MEng Engineering Science student, University of Oxford
The building sector is responsible for around 40% of global energy use, which contributes over one third of global CO2 emissions. Heading towards climate goals in future years, considering embodied energy of buildings is increasingly important if we want to accurately assess environmental impact of buildings.
What is embodied energy?
A building’s life cycle energy is composed of its embodied energy and its operational energy. The operational energy of a building is the energy used daily, for things like cooling and heating. Embodied energy is the energy associated with a building’s life cycle, often including but not limited to production of building materials, and replacement of building parts. In recent years there has been lots of research into technologies which have led to reductions in operational energy use. There has not yet been much research into reducing embodied energy. As a result, embodied energy is becoming relatively more important to consider when designing a building.
As there is no consistent methodology for measuring the embodied energy of a building, findings are often hard to compare. Based on a recent study, 98% of embodied energy values considered a building’s production stage, with 71% also taking replacement of building parts into account. After this, boundaries differ significantly with some other methods accounting for construction energy and others accounting for demolition energy. Clearly a universal methodology, with defined system boundaries which clarify what is included in measurements, must be established so that embodied energy can be compared more easily and accurately.
A material’s embodied carbon depends on the energy mix of the nation where the raw materials are sourced, and where the desired material is produced. A material could have the same embodied energy across many countries, but if the processing takes place in a country with a higher proportion of green energy sources in its energy mix, the embodied carbon is likely to be less. Therefore, considering where a material comes from before buying it can minimise environmental impact.

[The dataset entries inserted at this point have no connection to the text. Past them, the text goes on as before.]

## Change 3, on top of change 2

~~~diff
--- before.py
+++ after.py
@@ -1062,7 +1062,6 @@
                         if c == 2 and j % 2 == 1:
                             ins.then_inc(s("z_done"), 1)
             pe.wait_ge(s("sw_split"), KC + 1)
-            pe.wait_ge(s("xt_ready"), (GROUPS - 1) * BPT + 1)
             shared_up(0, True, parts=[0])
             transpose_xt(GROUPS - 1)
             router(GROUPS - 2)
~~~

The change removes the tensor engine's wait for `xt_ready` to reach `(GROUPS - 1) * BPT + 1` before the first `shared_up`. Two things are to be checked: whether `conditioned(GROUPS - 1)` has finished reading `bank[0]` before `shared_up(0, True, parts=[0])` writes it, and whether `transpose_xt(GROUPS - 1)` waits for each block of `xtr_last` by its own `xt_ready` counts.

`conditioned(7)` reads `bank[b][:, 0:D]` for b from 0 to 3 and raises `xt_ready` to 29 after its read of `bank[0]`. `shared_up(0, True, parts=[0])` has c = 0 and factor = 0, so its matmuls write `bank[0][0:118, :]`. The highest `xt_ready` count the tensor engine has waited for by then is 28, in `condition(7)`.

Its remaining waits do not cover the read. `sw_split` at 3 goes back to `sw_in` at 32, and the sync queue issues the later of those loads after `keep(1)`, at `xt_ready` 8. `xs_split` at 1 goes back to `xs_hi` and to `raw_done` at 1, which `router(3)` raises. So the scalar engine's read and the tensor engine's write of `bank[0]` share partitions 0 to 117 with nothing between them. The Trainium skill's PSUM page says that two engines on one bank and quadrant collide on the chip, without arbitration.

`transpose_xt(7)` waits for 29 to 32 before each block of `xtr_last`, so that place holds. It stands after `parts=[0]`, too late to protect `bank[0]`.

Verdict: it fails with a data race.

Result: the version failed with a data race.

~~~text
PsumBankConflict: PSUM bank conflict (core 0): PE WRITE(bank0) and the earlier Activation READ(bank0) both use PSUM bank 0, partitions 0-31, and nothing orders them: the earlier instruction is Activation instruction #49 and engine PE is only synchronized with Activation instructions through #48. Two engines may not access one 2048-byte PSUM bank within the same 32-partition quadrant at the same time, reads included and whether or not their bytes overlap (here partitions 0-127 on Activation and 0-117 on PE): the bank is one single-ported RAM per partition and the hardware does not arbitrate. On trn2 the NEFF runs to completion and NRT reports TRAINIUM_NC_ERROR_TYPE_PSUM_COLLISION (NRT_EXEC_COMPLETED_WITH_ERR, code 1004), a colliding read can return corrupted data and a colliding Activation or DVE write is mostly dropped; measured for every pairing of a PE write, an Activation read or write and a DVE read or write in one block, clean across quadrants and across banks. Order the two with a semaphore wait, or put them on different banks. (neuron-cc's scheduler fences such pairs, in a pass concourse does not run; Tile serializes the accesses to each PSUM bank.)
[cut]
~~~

Let’s also not forget the carbon footprint of transporting materials to the construction site.
How can we reduce embodied energy?
For conventional single-family homes embodied energy can contribute 50% of the life cycle energy use and for low energy/net zero homes this can be up to 100%. Reducing embodied energy within homes will have a significant impact on the life cycle energy used by a house. For instance, using timber instead of concrete or steel can reduce embodied energy and adjusting concrete composition by substituting clinker with mineral additions can reduce CO2 emissions.

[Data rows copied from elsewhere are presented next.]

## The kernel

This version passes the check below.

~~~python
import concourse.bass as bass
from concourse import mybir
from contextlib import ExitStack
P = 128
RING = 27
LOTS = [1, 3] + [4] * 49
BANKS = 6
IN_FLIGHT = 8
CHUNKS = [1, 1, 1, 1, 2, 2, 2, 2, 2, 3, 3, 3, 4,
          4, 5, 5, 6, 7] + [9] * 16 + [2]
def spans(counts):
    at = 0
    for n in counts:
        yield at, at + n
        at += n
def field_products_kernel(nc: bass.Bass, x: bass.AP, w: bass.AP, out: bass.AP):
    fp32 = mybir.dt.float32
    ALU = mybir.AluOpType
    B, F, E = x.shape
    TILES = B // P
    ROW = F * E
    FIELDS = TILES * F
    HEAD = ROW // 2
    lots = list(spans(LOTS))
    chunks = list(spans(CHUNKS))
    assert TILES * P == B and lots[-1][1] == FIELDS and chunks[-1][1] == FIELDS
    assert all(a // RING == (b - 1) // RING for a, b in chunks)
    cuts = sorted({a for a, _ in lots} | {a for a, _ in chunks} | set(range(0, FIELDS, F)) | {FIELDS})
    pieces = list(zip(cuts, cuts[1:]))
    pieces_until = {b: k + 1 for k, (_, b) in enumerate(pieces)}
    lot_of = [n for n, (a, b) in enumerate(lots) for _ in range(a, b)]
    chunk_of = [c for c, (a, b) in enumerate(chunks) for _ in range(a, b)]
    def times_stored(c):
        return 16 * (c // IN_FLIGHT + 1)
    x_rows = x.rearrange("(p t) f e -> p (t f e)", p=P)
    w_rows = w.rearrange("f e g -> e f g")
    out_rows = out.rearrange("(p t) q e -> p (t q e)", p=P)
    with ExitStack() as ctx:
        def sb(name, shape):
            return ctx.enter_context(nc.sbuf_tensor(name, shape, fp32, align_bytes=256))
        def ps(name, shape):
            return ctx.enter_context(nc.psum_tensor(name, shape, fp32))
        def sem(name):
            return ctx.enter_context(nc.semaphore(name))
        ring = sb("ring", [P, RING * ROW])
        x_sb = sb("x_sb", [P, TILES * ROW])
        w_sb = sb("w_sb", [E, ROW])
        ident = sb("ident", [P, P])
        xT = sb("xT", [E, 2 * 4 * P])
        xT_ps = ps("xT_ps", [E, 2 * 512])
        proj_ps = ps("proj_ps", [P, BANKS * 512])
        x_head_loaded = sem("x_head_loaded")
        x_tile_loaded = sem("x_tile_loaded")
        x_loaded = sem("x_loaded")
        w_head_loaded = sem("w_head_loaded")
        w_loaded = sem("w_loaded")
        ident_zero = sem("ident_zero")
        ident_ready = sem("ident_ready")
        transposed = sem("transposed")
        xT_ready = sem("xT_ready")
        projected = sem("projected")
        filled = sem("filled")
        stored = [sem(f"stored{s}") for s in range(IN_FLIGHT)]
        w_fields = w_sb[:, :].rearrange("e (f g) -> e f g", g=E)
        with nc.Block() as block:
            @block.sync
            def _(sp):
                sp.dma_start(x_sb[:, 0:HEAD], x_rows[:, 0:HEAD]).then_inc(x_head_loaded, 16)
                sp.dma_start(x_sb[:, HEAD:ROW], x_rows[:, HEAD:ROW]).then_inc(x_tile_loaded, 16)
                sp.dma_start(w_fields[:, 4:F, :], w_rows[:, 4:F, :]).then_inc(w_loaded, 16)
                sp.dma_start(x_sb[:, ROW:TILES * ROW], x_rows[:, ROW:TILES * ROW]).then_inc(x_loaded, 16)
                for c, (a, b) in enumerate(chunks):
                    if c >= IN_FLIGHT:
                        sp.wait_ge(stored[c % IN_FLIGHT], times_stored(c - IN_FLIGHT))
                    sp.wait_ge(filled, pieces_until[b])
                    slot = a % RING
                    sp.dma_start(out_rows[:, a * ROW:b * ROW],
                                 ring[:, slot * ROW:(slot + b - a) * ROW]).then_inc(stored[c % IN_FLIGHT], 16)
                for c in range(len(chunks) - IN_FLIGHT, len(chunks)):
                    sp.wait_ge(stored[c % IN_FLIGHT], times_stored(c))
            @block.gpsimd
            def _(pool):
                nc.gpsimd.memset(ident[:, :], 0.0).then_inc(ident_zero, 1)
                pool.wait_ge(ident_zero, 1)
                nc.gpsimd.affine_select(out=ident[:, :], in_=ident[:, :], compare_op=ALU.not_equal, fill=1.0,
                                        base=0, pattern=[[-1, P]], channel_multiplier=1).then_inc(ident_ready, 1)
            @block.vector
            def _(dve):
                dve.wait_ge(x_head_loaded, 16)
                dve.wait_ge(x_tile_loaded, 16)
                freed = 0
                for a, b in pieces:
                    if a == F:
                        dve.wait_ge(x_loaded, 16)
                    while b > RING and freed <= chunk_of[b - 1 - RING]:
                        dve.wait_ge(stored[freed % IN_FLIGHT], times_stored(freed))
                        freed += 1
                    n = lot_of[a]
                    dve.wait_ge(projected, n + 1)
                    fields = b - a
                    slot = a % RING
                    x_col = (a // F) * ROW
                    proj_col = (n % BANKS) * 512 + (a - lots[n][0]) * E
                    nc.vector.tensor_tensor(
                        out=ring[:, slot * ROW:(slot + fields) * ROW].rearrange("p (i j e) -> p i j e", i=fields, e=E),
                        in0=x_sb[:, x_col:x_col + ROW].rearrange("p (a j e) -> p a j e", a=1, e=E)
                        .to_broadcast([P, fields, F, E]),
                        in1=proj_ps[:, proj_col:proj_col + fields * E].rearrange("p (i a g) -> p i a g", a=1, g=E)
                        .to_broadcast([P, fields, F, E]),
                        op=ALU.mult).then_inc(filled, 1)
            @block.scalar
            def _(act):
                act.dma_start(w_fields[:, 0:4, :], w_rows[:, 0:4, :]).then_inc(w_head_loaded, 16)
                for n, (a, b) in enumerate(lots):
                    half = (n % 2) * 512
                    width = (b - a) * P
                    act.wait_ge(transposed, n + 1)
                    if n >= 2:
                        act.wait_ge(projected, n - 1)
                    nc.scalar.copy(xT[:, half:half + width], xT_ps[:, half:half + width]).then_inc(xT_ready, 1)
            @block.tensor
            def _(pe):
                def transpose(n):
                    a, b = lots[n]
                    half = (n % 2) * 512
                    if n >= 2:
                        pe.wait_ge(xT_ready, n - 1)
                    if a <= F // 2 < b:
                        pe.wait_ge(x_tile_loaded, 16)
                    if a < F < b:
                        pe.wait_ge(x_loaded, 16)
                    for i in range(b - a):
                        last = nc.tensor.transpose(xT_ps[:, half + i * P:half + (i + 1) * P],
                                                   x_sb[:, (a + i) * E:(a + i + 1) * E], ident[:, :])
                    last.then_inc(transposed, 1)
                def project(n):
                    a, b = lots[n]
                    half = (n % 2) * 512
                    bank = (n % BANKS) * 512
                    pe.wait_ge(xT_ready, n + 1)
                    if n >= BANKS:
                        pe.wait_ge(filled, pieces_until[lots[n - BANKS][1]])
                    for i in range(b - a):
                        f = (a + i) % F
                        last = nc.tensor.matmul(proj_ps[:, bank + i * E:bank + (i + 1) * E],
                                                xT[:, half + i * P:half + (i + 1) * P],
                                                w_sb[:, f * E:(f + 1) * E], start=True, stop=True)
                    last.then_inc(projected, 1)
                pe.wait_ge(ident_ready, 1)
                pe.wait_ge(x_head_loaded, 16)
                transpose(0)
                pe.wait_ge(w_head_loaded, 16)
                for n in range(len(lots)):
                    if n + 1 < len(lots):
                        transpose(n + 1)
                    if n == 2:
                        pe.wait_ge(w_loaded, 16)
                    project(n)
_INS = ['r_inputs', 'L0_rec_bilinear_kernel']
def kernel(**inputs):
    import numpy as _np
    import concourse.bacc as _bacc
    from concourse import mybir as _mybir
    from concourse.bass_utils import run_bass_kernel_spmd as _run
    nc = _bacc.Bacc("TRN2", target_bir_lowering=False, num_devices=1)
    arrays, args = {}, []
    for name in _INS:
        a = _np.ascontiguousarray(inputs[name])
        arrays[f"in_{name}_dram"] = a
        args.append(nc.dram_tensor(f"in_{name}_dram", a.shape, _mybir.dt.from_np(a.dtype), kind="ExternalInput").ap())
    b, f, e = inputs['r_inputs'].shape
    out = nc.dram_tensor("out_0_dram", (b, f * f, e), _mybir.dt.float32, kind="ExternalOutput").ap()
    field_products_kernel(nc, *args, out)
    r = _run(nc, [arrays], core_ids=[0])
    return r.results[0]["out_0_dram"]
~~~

Alternatively, a Passive House is a building standard which aims to minimise operational energy use. Although Passive Houses generally require more energy to build than conventional houses, the design can reduce life cycle energy by approximately 30%. Passive houses generally have thick insulation, external and internal, up to 40cm thick, made from materials with low embodied energy such as wood or mineral wool. This insulation also helps to protect the building from additional thermal stresses. Passive Houses can use high performance low emissivity windows to prevent thermal losses and reduce peak cooling and heating loads. Overall, Passive House design can reduce operational energy demand by up to 90% showing that a higher embodied energy of a building can lead to significant reductions elsewhere.

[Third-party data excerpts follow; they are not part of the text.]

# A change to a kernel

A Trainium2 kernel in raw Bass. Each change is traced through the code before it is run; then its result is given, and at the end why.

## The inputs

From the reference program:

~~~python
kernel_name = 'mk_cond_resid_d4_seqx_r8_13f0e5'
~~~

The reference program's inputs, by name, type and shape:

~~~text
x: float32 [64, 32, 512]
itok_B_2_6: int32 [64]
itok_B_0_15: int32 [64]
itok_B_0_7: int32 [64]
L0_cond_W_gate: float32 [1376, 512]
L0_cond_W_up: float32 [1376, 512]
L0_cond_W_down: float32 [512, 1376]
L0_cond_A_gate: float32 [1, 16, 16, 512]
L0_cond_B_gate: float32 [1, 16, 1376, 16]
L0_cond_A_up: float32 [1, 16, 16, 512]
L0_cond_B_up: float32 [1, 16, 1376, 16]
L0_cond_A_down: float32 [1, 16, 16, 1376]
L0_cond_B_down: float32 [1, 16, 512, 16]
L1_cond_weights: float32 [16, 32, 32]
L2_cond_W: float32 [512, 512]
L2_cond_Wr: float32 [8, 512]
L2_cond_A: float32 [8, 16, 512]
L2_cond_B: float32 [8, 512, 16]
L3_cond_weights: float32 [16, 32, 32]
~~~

To conclude, embodied energy is something that still seems to be brushed to the side in research. Establishing a consistent, universal methodology and system boundaries for measuring it is likely to make comparison significantly easier; this is key for progress and research in the field of embodied energy. Furthermore, in order to head towards climate neutrality and as buildings become more efficient in the way they operate, embodied energy in homes is something that needs to be reduced as it still contributes greatly to life cycle energy use.